Вот только мне, в отличие от Монброна, еще кое-что перепало.
— Это тебе. — Эдуард стянул с безымянного пальца правой руки золотой перстень с приличных размеров рубином. — Увы, ты увидел Силистрию не такой, какая она есть на самом деле. Вместо солнца, пиров и красивых девушек тебе довелось столкнуться с семейными дрязгами и наемными убийцами. Да ее и свести знакомство с Башней-на-Площади. Неравноценная замена.
Народ поддержал своего короля дружным смехом.
— Так пусть этот перстень напоминает тебе о том, что Силистрия разная, — продолжил король. — Впрочем, если ты его продашь, а деньги спустишь на вино и женщин, я не обижусь. В конце концов, для чего еще жить мужчинам?
— Благодарю, ваше величество. — Я надел перстень на палец, он сел как влитой. — Сначала поношу его, похвастаюсь, а потом видно будет.
— Молодец. — Эдуард потрепал меня по щеке. — Хороший ответ.
— Ваше величество, — обратился к нему Гарольд, затягивая ремень, на который он повесил дату, — вы позволите мне кое-что вам напомнить?
— Не вижу причин для отказа, — заинтересовался Эдуард. — Напоминай.
— Вчера, когда мы с бароном пришли во дворец и сдались в руки правосудия, мной было сказано, что если вы признаете меня невиновным, то я буду вправе убить любого, кто позволит себе усомниться в моем добром имени.
— Было такое, — кивнул король. — И?
— Этот человек только за последний час измарал мое имя в грязи как только можно. — Гарольд показал на Тобиаса. — Согласитесь, я имею полное право убить его. Не в подворотне, не тайком, не ударом в спину, а здесь и сейчас, на глазах вашего величества, жителей Форессы и под взглядами богов.
— Справедливое желание, даже несмотря на то, что он твой родственник, — согласился король. — Люди, как вы думаете, это честно?
Народ, которому надоело стоять и слушать разговоры, дружно заорал: «Да!» Ему зрелище подавай, а детали не сильно важны.
Гарольд подошел к дядюшке Тобиасу и что-то сказал ему на ухо, отчего тот побагровел невероятно.
— Этого достаточно, чтобы ты взял шпагу и сразился со мной? — ласково спросил Гарольд у него. — Или ты стал дерьмом настолько, что и это проглотишь?
— Ты моложе и сильнее, — проворчал дядюшка. — Это не поединок. Это убийство.
— Это справедливость, — возразил ему мой друг. — Мне ты вообще никакого шанса не давал. И моему отцу — тоже.
— Я не убивал твоего отца, — твердо произнес Тобиас. — Не противился этому, но и пальцем его не тронул.
Гарольд перевел взгляд на Генриха, тот мило ему улыбнулся, как бы говоря: «Не понимаю, о чем речь».
Вот ведь где истинный гадючник-то. А я еще считал, что подворотни большого города — это дно миров. Да там на фоне этого просто островок благочиния, пусть даже и дурно пахнущий. По крайней мере, если и доходит дело до ножей, так их втыкают в грудь, а не в спину.
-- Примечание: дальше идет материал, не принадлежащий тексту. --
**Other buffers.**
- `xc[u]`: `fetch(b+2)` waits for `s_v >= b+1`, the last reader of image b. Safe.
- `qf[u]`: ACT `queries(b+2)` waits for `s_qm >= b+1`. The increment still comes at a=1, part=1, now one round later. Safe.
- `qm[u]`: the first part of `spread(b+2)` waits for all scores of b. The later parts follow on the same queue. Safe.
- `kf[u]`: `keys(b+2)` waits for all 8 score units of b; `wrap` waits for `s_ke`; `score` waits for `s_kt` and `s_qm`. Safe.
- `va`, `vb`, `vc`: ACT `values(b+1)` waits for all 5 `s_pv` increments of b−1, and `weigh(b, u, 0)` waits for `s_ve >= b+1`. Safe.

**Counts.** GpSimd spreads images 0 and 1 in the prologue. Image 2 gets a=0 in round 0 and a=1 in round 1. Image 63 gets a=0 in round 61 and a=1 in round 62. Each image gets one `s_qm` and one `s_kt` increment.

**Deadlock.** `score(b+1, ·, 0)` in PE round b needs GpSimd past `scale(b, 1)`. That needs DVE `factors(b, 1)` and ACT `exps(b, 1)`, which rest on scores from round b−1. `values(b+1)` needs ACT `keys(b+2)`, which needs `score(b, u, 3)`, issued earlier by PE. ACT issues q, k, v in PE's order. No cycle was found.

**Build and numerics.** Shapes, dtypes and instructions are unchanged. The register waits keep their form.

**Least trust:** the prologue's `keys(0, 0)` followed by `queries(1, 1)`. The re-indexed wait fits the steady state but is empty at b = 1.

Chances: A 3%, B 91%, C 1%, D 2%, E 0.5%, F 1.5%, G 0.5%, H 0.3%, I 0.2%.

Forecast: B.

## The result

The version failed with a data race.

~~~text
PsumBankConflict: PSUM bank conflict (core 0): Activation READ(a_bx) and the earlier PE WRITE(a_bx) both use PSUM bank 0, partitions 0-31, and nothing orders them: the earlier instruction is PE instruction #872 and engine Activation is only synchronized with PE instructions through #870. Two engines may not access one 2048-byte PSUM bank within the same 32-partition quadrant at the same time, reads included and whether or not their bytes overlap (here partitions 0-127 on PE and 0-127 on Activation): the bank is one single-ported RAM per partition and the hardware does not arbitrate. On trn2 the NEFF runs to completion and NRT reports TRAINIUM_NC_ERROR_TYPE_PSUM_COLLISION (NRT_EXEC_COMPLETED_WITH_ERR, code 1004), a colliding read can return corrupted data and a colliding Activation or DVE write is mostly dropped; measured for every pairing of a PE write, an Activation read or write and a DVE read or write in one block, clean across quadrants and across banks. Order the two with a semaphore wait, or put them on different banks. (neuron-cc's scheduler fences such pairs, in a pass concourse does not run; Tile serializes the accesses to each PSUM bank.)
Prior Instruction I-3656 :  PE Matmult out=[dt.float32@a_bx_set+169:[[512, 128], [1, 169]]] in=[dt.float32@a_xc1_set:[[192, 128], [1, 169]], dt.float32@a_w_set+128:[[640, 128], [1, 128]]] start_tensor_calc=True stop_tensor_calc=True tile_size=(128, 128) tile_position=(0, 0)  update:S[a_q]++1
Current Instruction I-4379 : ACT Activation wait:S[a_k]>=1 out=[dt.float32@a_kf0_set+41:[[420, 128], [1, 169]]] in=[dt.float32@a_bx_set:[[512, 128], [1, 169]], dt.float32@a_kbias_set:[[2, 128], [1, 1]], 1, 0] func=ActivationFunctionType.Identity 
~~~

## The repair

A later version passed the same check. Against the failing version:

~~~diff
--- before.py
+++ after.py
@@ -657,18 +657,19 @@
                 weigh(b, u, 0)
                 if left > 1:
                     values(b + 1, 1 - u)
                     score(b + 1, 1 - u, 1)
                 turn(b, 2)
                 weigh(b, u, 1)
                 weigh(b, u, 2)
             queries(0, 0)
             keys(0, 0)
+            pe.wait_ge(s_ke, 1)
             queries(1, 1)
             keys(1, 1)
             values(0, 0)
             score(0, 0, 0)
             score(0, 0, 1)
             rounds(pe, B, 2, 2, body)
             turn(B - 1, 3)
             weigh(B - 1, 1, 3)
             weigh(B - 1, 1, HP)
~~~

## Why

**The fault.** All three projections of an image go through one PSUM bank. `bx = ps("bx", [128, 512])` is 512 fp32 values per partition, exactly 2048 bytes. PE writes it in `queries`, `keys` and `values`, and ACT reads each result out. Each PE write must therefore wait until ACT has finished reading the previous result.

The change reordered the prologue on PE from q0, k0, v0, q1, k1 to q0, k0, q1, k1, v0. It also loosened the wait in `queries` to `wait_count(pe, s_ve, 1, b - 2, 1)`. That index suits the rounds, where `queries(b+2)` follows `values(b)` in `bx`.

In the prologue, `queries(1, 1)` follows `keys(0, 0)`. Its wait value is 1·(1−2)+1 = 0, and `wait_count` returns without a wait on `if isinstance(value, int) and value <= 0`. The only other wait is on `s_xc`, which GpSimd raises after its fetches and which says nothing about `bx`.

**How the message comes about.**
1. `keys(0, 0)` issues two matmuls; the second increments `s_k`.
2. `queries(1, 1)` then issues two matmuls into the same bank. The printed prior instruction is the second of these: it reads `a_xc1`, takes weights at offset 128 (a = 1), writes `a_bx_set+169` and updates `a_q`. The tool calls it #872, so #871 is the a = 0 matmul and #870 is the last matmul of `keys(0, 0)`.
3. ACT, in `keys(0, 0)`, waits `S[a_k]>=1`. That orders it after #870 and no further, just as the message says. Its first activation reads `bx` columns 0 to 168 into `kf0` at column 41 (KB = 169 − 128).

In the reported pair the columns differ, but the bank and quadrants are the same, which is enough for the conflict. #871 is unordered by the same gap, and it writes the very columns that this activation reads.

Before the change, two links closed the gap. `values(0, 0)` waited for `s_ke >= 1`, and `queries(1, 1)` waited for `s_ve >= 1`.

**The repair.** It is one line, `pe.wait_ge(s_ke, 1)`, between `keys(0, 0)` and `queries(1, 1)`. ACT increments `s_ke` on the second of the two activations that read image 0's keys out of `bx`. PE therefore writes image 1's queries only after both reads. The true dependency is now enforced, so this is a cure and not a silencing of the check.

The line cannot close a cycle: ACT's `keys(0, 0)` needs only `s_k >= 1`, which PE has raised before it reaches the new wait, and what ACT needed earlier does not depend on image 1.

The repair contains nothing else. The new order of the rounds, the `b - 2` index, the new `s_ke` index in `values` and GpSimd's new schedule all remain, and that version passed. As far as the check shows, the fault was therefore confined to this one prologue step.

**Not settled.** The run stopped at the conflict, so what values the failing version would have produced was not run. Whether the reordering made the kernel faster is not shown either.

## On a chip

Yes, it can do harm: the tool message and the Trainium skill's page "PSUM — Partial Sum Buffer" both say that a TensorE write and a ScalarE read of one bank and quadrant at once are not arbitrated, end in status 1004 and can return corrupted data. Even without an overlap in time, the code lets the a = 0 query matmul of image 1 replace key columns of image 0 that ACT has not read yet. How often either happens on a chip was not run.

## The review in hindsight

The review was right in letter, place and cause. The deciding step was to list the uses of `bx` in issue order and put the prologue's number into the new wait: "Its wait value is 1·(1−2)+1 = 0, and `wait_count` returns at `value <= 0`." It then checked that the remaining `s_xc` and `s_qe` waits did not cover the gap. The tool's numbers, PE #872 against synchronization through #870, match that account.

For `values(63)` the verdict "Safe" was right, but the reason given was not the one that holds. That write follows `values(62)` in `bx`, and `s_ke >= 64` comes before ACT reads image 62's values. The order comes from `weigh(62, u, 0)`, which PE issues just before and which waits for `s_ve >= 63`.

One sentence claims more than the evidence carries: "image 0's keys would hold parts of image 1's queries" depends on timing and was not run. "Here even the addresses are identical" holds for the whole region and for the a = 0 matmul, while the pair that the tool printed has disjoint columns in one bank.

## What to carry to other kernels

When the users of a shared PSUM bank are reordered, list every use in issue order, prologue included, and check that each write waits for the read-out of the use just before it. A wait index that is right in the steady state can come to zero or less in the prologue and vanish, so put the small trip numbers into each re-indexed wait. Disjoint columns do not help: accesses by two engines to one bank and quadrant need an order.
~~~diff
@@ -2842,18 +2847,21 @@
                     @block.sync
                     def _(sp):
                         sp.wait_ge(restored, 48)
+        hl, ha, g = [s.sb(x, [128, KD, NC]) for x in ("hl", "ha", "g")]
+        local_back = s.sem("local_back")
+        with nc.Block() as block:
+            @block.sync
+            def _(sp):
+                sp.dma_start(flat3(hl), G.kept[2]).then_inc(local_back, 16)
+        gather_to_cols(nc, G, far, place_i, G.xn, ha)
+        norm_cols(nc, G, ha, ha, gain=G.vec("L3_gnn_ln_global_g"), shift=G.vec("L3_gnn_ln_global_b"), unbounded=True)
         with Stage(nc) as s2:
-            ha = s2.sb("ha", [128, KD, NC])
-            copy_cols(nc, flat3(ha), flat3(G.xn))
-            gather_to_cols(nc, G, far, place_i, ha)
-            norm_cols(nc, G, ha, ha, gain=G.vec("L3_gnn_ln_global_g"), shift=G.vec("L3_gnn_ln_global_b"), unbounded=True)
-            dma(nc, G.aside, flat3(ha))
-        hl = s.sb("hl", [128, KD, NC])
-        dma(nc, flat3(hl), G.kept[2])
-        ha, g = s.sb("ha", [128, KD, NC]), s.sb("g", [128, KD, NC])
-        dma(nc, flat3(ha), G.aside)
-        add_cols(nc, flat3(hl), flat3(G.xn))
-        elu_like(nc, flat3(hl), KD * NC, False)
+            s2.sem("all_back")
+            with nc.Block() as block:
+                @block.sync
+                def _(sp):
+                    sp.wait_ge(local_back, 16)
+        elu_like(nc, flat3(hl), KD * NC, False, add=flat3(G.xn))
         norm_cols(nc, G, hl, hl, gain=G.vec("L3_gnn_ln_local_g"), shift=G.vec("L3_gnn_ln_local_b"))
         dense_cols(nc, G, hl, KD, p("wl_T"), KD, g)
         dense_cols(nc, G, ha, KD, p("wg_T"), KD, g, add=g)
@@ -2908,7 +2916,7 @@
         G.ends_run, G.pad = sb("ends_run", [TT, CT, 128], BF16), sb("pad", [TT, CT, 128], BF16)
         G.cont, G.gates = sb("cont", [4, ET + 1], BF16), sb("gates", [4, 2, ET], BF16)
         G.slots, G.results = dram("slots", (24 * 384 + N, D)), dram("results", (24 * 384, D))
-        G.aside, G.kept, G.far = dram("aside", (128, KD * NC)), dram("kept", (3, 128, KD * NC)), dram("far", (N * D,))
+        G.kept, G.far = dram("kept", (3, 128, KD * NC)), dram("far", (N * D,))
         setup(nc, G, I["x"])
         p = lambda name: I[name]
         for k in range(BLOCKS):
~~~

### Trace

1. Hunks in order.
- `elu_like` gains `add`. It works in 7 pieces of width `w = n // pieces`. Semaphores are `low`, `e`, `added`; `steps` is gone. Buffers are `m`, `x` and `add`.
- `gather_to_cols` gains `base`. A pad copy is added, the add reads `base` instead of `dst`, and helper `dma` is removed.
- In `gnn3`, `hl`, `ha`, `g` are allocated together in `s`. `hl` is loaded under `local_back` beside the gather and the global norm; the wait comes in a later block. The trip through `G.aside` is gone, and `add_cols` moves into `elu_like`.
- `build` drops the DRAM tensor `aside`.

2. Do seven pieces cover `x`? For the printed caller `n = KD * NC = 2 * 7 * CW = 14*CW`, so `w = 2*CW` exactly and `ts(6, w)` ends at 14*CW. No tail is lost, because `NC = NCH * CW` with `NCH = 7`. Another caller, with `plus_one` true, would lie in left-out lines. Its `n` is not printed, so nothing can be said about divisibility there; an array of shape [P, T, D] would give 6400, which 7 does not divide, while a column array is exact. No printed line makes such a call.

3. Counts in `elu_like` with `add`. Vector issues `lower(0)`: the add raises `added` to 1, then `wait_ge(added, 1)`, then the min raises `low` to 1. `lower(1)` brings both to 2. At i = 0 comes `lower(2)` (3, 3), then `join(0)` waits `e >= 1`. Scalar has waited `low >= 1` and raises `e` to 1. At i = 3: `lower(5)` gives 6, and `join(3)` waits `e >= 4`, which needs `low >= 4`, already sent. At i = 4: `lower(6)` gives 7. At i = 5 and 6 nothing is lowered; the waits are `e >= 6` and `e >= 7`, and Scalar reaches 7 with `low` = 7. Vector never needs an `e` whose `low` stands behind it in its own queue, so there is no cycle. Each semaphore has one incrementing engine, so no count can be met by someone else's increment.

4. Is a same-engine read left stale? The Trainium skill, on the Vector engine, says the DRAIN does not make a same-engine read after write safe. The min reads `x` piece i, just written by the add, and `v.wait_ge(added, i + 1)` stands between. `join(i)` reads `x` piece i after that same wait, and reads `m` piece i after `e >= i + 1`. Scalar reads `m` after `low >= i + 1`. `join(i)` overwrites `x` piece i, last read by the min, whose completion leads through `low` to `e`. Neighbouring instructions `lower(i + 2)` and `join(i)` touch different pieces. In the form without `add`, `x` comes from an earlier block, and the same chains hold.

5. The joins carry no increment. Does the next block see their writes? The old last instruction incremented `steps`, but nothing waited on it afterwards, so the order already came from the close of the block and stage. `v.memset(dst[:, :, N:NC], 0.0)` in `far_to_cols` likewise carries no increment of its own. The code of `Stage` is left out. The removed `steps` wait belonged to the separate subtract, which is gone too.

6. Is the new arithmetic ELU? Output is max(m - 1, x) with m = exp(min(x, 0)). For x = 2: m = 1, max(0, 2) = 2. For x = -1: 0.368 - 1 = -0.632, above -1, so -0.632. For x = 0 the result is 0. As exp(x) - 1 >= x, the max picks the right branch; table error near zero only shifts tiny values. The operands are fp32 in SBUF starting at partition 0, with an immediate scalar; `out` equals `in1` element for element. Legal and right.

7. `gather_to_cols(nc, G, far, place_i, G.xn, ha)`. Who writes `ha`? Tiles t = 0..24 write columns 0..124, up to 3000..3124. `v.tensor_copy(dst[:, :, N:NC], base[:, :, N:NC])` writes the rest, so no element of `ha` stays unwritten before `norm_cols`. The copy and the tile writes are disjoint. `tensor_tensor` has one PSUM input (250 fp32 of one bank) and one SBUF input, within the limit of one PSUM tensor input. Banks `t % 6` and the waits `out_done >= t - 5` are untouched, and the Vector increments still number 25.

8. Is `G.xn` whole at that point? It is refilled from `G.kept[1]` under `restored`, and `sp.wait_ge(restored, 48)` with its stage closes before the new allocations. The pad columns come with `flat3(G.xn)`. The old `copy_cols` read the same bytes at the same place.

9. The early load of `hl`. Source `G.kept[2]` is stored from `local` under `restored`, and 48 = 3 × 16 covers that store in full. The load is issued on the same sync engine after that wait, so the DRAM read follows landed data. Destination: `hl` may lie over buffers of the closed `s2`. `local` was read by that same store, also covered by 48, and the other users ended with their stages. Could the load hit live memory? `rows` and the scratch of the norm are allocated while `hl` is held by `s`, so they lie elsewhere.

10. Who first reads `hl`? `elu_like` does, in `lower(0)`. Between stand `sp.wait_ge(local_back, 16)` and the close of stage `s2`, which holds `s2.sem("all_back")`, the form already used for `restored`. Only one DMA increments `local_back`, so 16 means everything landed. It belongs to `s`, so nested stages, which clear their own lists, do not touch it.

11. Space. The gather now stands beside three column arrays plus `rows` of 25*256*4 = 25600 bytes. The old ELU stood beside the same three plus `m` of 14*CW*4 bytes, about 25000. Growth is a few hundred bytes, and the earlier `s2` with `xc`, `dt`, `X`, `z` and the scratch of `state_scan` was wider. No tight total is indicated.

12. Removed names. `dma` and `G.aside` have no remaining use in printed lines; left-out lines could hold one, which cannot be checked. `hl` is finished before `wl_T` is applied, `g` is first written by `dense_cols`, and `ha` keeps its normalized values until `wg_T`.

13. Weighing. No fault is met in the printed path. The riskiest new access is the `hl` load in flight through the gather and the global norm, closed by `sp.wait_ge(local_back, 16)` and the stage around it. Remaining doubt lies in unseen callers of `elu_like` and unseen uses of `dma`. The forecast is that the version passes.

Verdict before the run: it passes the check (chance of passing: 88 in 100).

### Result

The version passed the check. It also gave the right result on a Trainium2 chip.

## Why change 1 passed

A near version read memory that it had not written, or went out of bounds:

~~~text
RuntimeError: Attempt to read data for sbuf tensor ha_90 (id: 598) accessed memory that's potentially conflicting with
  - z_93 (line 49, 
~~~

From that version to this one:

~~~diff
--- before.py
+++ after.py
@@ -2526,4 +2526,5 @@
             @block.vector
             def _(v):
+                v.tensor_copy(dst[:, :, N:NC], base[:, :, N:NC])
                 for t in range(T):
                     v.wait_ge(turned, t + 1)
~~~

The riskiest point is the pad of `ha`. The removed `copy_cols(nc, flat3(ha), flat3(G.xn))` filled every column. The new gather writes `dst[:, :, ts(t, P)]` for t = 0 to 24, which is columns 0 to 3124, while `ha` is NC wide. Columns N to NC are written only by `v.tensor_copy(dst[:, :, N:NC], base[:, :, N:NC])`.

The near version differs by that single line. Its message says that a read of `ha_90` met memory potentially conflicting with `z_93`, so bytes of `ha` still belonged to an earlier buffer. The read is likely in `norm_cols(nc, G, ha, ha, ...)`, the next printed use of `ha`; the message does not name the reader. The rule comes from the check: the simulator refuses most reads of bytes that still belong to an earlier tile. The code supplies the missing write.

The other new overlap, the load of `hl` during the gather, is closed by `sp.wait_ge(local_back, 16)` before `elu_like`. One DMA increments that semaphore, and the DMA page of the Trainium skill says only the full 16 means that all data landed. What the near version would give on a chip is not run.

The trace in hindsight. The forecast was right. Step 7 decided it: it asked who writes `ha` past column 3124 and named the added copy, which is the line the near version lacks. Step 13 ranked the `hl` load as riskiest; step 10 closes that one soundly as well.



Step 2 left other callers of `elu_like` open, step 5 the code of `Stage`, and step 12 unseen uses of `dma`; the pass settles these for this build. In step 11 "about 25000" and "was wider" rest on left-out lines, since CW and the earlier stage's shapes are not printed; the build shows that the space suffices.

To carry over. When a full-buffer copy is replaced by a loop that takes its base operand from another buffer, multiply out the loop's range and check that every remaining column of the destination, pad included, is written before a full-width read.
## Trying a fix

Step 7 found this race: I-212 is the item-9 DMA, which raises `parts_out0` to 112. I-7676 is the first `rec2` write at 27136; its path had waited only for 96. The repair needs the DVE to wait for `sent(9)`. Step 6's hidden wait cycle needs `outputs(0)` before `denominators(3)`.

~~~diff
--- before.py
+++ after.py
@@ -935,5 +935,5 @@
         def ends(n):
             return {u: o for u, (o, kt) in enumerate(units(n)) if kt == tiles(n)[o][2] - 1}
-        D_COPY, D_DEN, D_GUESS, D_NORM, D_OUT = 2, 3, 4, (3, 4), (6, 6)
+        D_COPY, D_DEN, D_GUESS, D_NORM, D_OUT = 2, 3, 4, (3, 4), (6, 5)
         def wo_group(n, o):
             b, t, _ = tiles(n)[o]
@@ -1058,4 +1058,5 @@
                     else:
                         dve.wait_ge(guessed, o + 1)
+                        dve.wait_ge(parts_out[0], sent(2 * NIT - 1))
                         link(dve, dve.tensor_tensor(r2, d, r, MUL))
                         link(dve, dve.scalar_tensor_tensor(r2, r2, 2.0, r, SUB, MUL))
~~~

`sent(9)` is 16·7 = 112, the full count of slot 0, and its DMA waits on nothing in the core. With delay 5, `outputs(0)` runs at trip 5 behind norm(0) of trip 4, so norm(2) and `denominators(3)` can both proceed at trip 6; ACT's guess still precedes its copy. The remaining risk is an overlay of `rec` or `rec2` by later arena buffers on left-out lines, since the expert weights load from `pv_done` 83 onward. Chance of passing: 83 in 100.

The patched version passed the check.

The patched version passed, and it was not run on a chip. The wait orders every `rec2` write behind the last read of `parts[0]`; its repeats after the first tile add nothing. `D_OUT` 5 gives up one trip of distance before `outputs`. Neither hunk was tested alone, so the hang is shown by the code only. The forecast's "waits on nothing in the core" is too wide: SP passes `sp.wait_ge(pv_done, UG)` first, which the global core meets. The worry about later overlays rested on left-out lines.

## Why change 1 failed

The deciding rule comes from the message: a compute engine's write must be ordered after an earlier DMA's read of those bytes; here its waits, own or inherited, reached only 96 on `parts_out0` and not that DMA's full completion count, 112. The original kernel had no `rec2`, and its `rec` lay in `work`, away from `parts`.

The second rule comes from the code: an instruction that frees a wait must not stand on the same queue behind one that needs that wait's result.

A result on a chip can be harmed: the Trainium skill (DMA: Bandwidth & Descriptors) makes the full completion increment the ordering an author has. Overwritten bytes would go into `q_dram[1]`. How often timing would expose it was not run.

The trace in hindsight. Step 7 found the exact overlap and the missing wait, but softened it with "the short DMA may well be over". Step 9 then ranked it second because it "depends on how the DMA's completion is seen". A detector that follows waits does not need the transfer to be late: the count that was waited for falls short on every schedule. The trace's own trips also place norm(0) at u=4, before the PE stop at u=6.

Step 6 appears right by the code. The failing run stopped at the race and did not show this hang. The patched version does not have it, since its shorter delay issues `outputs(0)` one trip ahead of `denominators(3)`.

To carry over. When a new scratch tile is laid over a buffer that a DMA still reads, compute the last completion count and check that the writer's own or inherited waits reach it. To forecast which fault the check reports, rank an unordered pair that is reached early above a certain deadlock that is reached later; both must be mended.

— Повторю свой вопрос. — Гарольд приблизил свое лицо к дядюшкиному, и я уже еле-еле различал, что он ему говорит. — Ты будешь драться? Или я всем расскажу о том, как ты развлекался со своими дочерями?
Тьфу ты, пропасть. Лучше бы я этого не слышал.
— Буду. — Тобиас тяжело вздохнул и громко произнес: — Но вообще несправедливо. Все было задумано вот этим гаденышем, а шпагой махать мне.
— Еще раз говорю — это все твои домыслы, — мягко ответил ему Генрих. — Или даже болезненные фантазии. Ты не знаешь меры в вине, дядя, да и другие твои забавы не способствуют душевному здоровью. Даже король признал, что осудить меня не за что.
— Я сказал, что вина не доказана, — перебил его Эдуард. — Нет, господа, каков наглец, а? В моем присутствии мои же слова передергивает. Может, мне его просто так казнить?
Лицо Генриха перекосилось, он бухнулся на колени и рассыпался в извинениях. Выглядело это более чем правдоподобно, вот только взгляд у него не изменился. Он остался таким же, что и был. Я поймал его всего на секунду, но этого было достаточно.
— Я никому не желал зла, — вещал Генрих. — Да, возможно, мой брат и имеет какие-то поводы для обиды, но это наше семейное дело.
— Увы, — бросил Гарольд, снимая колет. — Прямые родственники не могут не только свидетельствовать друг против друга, но и вызывать на поединок. А жаль.
— В тебе бурлит злоба, я это понимаю, — встал с колен Генрих. — Тюрьма, навет, подлость дядюшки… Это все так тяжело, так неприятно. Так что я тебя не виню, брат.
— Хорошо говорит, — сказал я Гарольду. — Заслушаешься.
— Не то слово, — ответил мне он, доставая из ножен шпагу. — Знает, что ему ничего не угрожает.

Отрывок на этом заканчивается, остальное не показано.